### WHAT THE EXERCISE ASKS
Return exactly the lines below, starting with the one that has "- **Loads cost" and going on through the one that has "- **The eviction".

(Entries taken from a collection)
------------------------------------------------------------------------

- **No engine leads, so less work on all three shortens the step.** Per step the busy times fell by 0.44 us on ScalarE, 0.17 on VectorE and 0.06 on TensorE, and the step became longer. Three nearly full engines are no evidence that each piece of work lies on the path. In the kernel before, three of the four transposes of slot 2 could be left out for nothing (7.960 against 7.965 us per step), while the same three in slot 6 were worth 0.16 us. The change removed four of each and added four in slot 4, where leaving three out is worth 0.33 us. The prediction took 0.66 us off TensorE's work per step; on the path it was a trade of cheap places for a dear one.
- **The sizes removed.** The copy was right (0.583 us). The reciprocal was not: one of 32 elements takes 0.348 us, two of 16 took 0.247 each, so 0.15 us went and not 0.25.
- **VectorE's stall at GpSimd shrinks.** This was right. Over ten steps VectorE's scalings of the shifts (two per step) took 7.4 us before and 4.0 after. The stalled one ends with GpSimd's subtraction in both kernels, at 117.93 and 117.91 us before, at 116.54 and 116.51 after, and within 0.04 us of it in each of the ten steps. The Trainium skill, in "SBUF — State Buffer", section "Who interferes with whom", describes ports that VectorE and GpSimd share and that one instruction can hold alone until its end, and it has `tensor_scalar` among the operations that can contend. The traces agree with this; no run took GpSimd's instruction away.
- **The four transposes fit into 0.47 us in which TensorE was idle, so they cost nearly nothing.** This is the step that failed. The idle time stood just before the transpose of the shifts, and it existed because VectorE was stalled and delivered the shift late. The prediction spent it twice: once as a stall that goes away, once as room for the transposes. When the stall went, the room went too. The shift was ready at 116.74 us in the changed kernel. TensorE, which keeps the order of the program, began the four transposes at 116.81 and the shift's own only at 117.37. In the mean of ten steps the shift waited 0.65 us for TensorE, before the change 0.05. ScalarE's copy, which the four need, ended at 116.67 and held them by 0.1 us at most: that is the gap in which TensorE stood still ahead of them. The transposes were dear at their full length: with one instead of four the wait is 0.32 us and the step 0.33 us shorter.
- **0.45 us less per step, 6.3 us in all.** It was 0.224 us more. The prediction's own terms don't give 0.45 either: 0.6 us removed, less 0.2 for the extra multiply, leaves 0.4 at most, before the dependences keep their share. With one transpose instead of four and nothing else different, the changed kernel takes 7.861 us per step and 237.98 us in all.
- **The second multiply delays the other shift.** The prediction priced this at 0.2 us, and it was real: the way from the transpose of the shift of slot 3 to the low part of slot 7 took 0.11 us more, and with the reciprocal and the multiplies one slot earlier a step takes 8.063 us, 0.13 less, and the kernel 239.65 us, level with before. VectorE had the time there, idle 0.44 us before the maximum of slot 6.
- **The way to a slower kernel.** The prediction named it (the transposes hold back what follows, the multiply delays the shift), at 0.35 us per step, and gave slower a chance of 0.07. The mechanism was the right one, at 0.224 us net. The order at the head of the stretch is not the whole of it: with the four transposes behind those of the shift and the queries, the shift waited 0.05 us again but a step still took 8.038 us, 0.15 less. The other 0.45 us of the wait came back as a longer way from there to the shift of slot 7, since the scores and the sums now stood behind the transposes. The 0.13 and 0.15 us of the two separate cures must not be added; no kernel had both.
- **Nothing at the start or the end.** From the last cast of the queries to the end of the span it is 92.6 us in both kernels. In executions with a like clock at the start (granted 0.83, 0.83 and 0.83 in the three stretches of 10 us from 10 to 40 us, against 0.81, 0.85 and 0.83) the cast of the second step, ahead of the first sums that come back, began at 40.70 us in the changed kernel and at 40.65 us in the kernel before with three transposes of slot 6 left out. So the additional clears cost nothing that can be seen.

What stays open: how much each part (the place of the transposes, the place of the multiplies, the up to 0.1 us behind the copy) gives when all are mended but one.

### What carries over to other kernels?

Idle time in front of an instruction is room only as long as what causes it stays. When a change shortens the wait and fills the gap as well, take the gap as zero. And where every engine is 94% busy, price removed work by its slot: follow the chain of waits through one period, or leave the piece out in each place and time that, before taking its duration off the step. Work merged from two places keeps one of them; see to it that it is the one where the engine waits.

------------------------------------------------------------------------

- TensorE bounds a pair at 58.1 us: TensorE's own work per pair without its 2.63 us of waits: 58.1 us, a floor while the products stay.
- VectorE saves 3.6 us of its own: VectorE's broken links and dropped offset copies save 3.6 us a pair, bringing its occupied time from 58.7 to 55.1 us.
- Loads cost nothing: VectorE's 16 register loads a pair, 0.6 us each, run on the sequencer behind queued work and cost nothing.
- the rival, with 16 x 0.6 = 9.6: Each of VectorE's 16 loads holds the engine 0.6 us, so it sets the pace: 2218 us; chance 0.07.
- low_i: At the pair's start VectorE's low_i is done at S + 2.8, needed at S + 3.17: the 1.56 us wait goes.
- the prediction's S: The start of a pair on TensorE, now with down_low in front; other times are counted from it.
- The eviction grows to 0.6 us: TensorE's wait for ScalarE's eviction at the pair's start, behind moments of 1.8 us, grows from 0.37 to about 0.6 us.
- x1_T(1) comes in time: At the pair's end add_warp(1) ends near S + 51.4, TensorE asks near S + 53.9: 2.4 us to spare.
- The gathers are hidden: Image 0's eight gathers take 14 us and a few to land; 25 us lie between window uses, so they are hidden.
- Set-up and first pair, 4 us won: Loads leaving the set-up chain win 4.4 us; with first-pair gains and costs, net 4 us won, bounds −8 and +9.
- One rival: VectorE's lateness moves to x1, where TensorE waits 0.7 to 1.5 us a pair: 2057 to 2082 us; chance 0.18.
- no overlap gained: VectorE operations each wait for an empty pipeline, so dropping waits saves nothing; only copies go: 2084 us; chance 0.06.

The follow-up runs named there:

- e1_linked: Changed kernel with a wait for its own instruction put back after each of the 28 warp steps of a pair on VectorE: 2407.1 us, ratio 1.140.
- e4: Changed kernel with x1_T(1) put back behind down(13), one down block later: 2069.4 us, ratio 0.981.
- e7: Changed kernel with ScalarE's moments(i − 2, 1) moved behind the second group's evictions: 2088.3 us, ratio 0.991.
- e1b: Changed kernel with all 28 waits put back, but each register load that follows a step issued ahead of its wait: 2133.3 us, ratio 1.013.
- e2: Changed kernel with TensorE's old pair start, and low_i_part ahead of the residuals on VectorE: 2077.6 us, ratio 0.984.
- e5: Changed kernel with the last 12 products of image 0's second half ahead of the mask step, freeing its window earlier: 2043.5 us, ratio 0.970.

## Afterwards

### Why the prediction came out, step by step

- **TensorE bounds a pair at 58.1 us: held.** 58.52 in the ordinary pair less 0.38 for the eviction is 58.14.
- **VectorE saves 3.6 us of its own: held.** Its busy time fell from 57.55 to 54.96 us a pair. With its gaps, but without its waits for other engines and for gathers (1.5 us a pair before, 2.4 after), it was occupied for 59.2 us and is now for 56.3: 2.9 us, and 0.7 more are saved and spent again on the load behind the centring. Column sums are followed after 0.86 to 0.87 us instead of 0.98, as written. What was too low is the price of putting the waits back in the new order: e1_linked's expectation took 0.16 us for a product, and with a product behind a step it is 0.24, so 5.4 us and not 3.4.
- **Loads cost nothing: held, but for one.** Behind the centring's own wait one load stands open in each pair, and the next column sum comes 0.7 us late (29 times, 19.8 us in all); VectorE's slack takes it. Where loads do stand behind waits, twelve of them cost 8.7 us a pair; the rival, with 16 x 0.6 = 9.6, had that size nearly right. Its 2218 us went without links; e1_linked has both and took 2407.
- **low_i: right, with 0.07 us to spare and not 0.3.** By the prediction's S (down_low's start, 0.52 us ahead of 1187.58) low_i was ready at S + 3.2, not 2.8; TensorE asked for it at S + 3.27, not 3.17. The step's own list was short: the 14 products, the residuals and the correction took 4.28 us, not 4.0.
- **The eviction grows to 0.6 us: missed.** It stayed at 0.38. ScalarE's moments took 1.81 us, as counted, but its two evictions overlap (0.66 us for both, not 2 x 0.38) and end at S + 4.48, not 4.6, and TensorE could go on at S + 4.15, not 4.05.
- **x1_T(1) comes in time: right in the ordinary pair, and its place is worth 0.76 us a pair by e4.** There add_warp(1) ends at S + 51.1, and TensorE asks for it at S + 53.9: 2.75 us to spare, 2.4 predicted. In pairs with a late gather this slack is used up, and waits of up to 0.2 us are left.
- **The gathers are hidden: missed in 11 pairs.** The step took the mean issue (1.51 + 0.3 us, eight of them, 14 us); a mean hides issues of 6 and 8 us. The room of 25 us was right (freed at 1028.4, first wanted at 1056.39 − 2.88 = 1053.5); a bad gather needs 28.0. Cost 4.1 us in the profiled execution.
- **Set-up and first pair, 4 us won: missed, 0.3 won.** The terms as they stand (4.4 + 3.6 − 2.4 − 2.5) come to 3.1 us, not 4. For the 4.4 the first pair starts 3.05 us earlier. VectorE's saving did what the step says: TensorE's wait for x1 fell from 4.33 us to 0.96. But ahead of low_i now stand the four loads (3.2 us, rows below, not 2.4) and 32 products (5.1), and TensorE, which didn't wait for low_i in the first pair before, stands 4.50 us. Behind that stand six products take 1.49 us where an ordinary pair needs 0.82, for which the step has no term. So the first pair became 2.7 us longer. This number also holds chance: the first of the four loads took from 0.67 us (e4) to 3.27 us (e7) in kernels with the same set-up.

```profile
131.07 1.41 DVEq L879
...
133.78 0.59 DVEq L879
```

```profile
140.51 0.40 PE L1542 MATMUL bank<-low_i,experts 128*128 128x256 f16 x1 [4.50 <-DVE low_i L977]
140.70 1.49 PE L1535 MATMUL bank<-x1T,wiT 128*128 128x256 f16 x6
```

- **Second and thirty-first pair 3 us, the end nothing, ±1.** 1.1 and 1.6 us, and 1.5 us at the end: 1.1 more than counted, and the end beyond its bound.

------------------------------------------------------------------------

### OUTPUT FOR THIS EXERCISE
- **Loads cost nothing: held, but for one.** Behind the centring's own wait one load stands open in each pair, and the next column sum comes 0.7 us late (29 times, 19.8 us in all); VectorE's slack takes it. Where loads do stand behind waits, twelve of them cost 8.7 us a pair; the rival, with 16 x 0.6 = 9.6, had that size nearly right. Its 2218 us went without links; e1_linked has both and took 2407.
- **low_i: right, with 0.07 us to spare and not 0.3.** By the prediction's S (down_low's start, 0.52 us ahead of 1187.58) low_i was ready at S + 3.2, not 2.8; TensorE asked for it at S + 3.27, not 3.17. The step's own list was short: the 14 products, the residuals and the correction took 4.28 us, not 4.0.
- **The eviction grows to 0.6 us: missed.** It stayed at 0.38. ScalarE's moments took 1.81 us, as counted, but its two evictions overlap (0.66 us for both, not 2 x 0.38) and end at S + 4.48, not 4.6, and TensorE could go on at S + 4.15, not 4.05.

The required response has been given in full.